§ Your goal
Read through the data and report every line in which the word "core" occurs.

§ Extracted records

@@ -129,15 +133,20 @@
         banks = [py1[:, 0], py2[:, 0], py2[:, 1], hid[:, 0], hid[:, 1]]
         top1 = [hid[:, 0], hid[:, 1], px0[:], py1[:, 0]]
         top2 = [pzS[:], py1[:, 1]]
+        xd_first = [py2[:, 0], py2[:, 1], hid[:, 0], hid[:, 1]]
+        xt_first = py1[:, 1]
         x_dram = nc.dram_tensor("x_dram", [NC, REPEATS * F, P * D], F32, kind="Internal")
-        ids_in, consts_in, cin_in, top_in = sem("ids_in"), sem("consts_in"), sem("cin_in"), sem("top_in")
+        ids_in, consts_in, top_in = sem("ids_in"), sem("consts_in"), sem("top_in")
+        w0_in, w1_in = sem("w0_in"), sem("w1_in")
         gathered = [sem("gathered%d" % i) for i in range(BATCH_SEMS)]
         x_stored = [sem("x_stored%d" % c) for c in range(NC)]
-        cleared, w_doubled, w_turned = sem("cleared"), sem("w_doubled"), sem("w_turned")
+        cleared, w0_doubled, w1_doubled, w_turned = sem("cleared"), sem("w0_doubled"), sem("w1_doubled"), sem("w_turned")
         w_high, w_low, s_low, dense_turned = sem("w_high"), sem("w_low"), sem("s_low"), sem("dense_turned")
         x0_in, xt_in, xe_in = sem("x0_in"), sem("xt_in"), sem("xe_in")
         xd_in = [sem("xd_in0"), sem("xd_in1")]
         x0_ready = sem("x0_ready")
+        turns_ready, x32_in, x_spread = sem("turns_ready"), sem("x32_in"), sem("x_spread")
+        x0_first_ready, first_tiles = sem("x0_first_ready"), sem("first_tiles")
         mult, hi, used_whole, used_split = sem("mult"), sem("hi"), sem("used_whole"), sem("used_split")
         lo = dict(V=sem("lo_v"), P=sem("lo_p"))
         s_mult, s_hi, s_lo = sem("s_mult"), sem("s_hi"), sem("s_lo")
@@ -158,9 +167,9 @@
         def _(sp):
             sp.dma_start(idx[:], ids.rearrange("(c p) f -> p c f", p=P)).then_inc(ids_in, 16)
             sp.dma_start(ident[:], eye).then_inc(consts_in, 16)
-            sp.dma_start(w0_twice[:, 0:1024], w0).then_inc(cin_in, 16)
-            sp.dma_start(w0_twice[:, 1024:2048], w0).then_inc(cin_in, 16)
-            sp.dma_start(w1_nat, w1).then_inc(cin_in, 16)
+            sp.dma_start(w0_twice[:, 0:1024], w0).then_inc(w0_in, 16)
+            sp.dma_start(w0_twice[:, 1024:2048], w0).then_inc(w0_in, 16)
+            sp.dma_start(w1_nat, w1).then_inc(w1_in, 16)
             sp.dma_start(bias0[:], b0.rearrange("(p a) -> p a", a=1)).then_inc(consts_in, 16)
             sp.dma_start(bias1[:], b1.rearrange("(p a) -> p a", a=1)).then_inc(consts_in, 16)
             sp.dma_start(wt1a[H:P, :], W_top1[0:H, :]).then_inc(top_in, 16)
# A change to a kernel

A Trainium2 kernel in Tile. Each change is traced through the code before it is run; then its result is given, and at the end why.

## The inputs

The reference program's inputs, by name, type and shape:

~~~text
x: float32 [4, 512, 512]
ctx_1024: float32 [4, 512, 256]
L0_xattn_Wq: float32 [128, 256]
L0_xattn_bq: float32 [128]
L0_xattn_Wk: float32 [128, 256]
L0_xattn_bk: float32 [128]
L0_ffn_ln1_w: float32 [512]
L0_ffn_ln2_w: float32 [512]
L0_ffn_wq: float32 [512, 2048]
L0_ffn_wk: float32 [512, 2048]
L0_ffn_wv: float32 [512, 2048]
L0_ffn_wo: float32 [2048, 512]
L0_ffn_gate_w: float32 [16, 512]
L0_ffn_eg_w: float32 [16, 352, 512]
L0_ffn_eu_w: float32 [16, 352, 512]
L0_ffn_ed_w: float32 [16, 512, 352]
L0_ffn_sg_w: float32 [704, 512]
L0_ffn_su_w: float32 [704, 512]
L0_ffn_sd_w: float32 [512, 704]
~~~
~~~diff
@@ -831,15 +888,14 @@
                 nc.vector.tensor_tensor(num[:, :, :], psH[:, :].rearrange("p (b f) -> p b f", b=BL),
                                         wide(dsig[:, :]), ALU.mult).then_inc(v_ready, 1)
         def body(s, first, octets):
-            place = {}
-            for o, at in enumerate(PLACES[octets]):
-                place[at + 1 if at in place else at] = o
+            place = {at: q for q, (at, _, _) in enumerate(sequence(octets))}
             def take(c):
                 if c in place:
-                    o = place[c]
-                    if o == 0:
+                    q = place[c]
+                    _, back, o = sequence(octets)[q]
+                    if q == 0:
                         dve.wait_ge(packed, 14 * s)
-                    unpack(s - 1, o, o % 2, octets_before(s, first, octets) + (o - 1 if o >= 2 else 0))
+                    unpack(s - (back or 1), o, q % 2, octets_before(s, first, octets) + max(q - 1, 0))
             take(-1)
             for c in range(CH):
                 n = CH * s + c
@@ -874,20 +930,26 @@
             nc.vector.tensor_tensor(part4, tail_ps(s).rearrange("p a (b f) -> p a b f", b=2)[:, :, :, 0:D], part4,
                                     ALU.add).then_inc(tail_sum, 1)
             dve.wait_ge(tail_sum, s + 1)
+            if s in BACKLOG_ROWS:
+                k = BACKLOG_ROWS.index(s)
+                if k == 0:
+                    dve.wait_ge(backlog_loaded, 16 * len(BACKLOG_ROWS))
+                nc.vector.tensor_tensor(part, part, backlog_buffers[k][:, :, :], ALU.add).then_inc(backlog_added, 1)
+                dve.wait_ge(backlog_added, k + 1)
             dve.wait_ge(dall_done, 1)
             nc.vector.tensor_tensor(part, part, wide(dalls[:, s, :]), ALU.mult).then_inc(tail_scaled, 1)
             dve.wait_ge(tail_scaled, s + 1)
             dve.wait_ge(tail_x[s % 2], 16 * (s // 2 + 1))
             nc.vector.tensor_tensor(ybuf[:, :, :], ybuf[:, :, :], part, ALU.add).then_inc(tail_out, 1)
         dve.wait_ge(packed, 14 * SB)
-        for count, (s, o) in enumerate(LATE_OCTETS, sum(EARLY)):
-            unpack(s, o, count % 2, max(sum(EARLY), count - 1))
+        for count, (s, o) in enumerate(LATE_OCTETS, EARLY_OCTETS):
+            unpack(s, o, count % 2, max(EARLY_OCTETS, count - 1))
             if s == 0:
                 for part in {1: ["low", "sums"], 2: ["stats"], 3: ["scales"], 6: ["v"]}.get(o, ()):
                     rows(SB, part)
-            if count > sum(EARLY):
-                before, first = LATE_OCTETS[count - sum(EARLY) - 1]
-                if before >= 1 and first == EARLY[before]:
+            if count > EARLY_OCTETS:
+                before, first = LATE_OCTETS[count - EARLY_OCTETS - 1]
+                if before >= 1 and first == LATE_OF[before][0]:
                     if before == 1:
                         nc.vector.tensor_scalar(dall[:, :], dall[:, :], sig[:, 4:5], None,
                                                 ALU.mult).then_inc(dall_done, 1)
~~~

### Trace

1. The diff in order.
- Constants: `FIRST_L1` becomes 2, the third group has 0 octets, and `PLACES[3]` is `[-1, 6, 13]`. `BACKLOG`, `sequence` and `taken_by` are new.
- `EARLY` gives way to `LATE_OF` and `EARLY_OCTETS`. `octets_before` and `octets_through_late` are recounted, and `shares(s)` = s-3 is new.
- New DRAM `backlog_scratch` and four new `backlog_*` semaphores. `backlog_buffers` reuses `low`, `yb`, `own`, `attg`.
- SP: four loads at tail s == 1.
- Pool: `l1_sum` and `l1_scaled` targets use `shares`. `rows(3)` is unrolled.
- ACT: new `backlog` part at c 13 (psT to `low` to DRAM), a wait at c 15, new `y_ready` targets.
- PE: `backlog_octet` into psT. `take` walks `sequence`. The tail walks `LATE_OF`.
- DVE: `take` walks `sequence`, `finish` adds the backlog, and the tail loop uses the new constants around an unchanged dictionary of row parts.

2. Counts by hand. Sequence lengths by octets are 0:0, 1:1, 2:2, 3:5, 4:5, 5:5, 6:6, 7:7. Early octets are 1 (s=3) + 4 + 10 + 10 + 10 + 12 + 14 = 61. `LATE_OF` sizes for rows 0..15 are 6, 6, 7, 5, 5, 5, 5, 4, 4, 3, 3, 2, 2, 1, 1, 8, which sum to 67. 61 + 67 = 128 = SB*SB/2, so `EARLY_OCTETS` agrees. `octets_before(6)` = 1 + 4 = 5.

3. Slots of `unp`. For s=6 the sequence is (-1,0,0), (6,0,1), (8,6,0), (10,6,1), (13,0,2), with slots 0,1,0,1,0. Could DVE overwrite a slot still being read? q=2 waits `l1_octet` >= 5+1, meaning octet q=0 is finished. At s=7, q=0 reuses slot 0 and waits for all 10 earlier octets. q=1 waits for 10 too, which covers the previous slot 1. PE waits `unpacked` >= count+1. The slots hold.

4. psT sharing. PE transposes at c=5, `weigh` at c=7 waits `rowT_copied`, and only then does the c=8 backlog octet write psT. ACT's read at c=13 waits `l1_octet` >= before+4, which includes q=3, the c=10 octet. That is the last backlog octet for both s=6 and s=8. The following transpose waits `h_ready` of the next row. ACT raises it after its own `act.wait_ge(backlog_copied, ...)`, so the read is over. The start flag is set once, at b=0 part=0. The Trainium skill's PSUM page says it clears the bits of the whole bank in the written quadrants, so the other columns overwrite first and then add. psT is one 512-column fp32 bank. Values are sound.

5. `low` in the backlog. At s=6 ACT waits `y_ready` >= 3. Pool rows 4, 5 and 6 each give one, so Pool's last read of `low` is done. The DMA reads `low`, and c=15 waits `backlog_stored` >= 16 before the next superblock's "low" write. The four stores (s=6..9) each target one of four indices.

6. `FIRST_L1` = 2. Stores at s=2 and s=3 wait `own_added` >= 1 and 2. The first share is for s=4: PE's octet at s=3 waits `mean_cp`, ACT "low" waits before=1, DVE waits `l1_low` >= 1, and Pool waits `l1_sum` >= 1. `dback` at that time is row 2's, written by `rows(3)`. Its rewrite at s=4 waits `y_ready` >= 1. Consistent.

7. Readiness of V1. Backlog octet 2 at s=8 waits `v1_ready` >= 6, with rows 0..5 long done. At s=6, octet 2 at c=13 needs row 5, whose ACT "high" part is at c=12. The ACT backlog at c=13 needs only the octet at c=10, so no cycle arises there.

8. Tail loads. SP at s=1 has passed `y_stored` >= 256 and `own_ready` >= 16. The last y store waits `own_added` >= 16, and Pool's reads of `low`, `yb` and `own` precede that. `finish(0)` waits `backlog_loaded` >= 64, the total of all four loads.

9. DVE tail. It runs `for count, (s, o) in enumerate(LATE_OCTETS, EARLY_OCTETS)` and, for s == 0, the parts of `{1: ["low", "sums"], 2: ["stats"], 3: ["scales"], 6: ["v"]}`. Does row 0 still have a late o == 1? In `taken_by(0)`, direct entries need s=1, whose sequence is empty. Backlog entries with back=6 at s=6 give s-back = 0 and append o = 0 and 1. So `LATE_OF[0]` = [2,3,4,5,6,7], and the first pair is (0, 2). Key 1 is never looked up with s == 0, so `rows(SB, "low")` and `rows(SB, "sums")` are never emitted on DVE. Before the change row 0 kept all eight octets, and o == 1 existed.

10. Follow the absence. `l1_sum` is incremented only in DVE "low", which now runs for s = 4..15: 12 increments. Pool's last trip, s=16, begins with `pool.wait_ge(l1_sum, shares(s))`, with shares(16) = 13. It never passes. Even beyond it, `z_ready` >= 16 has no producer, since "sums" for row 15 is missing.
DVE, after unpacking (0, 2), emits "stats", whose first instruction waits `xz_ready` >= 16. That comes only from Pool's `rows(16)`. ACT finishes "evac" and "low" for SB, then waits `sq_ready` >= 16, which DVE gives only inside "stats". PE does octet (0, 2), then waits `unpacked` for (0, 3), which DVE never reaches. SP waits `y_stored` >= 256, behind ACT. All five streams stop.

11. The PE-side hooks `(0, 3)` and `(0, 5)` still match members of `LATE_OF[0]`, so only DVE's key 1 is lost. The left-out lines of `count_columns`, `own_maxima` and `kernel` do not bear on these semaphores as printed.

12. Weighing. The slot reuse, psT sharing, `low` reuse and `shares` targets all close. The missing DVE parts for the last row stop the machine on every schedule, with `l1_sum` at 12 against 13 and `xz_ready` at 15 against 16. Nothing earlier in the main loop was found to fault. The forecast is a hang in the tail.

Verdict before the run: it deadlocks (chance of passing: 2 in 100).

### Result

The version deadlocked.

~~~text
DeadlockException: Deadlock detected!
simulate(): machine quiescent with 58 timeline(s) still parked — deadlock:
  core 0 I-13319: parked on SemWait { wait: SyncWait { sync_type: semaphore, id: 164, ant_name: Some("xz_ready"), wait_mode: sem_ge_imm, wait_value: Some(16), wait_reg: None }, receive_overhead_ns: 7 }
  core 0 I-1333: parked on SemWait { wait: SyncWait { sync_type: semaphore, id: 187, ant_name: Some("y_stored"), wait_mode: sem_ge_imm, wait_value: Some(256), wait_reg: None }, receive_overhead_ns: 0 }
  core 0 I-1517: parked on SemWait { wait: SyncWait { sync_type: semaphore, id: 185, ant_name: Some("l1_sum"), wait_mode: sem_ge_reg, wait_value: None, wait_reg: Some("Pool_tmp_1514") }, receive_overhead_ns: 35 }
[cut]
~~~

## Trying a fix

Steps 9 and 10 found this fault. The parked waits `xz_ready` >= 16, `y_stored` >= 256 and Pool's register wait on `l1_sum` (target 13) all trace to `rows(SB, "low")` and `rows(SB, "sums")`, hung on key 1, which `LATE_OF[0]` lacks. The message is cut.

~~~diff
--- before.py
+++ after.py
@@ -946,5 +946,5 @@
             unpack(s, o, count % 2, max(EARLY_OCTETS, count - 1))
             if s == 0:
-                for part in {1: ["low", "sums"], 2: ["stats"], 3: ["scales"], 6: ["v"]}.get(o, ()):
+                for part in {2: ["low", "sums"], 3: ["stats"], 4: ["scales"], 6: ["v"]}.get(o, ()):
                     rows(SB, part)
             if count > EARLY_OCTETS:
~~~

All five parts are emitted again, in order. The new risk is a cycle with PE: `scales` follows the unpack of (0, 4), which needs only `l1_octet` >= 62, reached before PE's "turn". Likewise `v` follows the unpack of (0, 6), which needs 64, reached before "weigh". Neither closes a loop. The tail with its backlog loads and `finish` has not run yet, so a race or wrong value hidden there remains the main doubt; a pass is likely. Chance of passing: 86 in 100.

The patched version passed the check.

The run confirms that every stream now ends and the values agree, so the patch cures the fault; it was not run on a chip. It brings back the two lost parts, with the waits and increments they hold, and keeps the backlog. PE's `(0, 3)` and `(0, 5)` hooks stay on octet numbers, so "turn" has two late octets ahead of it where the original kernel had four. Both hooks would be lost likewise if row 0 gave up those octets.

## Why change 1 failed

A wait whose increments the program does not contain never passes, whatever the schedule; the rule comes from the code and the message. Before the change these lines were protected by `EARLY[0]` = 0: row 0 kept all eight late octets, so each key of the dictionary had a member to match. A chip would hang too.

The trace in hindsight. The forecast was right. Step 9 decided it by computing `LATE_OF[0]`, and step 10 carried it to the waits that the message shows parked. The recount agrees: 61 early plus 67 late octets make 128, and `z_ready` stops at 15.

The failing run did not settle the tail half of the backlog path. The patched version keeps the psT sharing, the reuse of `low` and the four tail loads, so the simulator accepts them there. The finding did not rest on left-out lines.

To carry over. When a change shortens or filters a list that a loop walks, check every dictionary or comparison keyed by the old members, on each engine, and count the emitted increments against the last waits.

§ Written response
  core 0 I-13319: parked on SemWait { wait: SyncWait { sync_type: semaphore, id: 164, ant_name: Some("xz_ready"), wait_mode: sem_ge_imm, wait_value: Some(16), wait_reg: None }, receive_overhead_ns: 7 }
  core 0 I-1333: parked on SemWait { wait: SyncWait { sync_type: semaphore, id: 187, ant_name: Some("y_stored"), wait_mode: sem_ge_imm, wait_value: Some(256), wait_reg: None }, receive_overhead_ns: 0 }
  core 0 I-1517: parked on SemWait { wait: SyncWait { sync_type: semaphore, id: 185, ant_name: Some("l1_sum"), wait_mode: sem_ge_reg, wait_value: None, wait_reg: Some("Pool_tmp_1514") }, receive_overhead_ns: 35 }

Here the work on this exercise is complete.